日本地球惑星科学連合2019年大会

講演情報

[E] Eveningポスター発表

セッション記号 A (大気水圏科学) » A-GE 地質環境・土壌環境

[A-GE28] 地質媒体における物質移動,物質循環と環境評価

2019年5月30日(木) 17:15 〜 18:30 ポスター会場 (幕張メッセ国際展示場 8ホール)

コンビーナ:小島 悠揮(岐阜大学工学部)、濱本 昌一郎(東京大学大学院農学生命科学研究科)、斎藤 広隆(東京農工大学大学院農学研究院)、森 也寸志(岡山大学大学院環境生命科学研究科)

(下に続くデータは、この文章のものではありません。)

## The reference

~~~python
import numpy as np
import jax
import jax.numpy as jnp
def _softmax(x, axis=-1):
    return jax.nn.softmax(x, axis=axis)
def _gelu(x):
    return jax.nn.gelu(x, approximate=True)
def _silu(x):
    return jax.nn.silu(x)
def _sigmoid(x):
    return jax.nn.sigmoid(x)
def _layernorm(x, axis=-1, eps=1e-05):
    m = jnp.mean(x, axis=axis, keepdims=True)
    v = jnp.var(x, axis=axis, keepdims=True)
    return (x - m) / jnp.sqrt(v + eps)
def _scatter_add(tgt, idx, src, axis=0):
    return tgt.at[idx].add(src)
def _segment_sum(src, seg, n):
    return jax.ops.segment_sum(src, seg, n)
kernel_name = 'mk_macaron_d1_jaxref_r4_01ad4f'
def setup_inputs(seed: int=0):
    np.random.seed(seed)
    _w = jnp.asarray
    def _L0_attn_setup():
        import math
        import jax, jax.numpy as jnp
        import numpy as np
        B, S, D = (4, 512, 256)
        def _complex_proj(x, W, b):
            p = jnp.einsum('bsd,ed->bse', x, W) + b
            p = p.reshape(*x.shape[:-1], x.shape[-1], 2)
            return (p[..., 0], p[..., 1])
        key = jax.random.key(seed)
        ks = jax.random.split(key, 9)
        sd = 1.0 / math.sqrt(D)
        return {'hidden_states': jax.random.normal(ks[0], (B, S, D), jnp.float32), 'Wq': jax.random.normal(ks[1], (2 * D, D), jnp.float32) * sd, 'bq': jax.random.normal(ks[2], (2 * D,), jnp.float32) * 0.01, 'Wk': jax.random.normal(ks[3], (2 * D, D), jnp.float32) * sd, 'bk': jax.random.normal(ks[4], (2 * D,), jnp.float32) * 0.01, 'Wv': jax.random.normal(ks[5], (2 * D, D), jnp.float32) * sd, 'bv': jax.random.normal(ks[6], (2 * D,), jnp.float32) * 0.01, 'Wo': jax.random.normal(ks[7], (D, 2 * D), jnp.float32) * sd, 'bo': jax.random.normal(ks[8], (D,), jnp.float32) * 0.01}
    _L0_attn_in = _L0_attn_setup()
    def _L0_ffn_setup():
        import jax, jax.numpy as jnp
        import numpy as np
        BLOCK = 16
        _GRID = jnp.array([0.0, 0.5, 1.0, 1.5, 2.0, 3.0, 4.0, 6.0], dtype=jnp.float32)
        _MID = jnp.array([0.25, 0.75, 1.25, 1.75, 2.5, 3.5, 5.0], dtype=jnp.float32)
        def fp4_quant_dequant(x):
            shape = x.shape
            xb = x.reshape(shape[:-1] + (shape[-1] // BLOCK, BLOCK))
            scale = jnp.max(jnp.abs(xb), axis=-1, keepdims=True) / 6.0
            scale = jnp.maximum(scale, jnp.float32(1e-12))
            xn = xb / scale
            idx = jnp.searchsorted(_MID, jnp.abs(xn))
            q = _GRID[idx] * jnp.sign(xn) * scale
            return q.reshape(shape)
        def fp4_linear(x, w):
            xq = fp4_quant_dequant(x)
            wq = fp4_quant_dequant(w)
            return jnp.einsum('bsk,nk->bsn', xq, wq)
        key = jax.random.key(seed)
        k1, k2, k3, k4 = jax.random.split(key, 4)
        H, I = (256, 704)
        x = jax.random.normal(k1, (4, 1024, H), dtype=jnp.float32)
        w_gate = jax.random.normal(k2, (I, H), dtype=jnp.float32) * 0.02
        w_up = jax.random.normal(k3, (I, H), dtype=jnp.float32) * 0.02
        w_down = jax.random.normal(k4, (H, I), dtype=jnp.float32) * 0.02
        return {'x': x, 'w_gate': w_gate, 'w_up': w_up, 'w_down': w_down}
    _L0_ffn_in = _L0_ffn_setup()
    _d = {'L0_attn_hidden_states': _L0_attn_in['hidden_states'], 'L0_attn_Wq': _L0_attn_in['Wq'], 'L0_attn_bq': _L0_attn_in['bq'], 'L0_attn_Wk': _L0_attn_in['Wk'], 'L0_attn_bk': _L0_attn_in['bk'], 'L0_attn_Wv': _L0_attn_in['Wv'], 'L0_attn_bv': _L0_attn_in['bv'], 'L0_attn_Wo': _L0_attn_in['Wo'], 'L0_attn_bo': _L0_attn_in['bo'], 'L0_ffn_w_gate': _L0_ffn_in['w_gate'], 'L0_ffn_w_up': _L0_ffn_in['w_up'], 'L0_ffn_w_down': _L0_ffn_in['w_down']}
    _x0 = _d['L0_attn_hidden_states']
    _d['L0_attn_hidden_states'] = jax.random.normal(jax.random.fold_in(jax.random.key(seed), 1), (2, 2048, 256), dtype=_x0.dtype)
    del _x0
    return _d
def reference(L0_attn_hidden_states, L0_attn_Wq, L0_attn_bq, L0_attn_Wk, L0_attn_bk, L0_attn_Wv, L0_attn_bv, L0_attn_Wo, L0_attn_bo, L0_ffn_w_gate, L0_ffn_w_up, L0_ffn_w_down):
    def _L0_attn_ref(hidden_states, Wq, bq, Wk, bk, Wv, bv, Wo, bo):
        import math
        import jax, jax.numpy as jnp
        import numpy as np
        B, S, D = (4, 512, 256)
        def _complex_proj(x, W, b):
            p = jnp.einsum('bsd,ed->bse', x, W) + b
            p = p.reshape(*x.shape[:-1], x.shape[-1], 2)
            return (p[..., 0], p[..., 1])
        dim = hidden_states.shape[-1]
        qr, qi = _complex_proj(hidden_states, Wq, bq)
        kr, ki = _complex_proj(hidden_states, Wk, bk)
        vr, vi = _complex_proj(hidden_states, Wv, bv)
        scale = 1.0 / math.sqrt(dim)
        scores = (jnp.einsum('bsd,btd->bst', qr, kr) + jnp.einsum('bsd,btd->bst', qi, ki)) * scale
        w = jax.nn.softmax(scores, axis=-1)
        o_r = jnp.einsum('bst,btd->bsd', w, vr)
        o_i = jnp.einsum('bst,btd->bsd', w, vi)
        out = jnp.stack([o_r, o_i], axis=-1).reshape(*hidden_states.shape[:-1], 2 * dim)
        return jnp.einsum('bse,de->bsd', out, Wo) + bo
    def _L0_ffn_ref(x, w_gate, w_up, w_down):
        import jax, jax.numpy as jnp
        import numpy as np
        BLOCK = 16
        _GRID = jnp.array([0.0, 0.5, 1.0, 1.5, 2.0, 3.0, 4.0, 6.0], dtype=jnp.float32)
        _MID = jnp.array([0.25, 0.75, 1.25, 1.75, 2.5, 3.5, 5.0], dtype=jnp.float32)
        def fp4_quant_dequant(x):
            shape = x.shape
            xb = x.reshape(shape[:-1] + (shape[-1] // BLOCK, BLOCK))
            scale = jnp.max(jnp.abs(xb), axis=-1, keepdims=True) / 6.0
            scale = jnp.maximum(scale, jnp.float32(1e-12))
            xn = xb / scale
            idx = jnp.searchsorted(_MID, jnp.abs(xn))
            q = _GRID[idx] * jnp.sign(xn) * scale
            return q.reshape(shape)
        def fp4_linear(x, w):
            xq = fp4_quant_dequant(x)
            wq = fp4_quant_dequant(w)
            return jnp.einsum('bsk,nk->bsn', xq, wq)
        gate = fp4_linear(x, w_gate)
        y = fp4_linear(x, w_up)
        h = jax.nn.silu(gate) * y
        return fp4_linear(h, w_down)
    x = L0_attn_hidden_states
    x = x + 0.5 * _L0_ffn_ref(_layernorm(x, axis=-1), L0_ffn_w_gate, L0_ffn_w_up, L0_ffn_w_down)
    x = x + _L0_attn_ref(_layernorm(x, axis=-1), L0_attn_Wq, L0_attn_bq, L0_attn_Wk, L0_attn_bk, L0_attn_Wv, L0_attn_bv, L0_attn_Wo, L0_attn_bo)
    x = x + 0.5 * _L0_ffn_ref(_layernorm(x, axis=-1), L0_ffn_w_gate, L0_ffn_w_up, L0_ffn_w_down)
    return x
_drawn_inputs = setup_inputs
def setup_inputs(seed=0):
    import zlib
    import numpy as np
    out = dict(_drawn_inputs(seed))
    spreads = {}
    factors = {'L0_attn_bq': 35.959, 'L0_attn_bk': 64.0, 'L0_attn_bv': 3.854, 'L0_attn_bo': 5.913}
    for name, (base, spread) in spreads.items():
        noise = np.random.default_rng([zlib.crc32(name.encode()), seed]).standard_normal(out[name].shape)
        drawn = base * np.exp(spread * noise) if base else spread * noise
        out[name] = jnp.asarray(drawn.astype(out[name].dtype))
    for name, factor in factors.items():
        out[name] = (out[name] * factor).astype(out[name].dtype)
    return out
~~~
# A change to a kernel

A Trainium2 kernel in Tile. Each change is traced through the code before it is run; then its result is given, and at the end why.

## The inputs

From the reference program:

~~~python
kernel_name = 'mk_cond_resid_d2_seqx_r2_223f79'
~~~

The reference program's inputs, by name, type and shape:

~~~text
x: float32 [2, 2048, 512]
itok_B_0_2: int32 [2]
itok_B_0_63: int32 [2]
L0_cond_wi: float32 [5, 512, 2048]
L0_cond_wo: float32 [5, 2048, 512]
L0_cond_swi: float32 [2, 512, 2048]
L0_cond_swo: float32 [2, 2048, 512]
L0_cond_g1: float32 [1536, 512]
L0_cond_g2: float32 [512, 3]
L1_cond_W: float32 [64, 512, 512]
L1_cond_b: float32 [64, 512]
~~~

[AGE28-P02] フィリピン・コルディリエーラの棚田の保全に関わる土壌環境特性

*黒住 知代1森 也寸志2宗村 広昭2Milagros How3 (1.岡山大学環境理工学部、2.岡山大学大学院環境生命科学研究科、3.Universal Harvester Incorporated)

キーワード:棚田、耕盤、フィリピン、世界遺産

フィリピンのルソン島北部に位置するコルディリェーラの棚田群は,水源涵養や農地という意味から地域の物質循環と食料生産に貢献している.また,世界遺産に指定されており,文化遺産としての保全が望まれているが,崩落の危機にさらされており,自然科学的にそのメカニズムを明らかにし,効率的な保全が新たに望まれている.本研究では,現地調査と土壌の分析を行い,棚田の崩落と保全に関わる因子を抽出することを試みた.仮説として,棚田は物理的な水貯留構造物であり,棚田一枚あたりの深さと重さが不安定性を生み出すと考えた.バナウェー市を中心にViewDeck, Bangaan,Hapaoについて調査したところ,所々において,棚田の田面水に腐敗又は発酵臭があり,耕盤層が深めに計測された.また,現地浸透試験ではガスの発生があり,透水係数が低い又は計測不能になることがあった.有機物の過剰投入によってガスが発生し,土粒子の沈降・圧密が不十分で耕盤が安定せず,貯留水分が大きく崩落のリスクを抱えていると推定された.有機物の投入は肥沃土を高め収量を増やすことに貢献するが,湛水を基本とする水田管理では土壌環境・水質悪化の原因にもなりうるため棚田の保全と稲の収量のバランスの見極めが必要であると考えられた.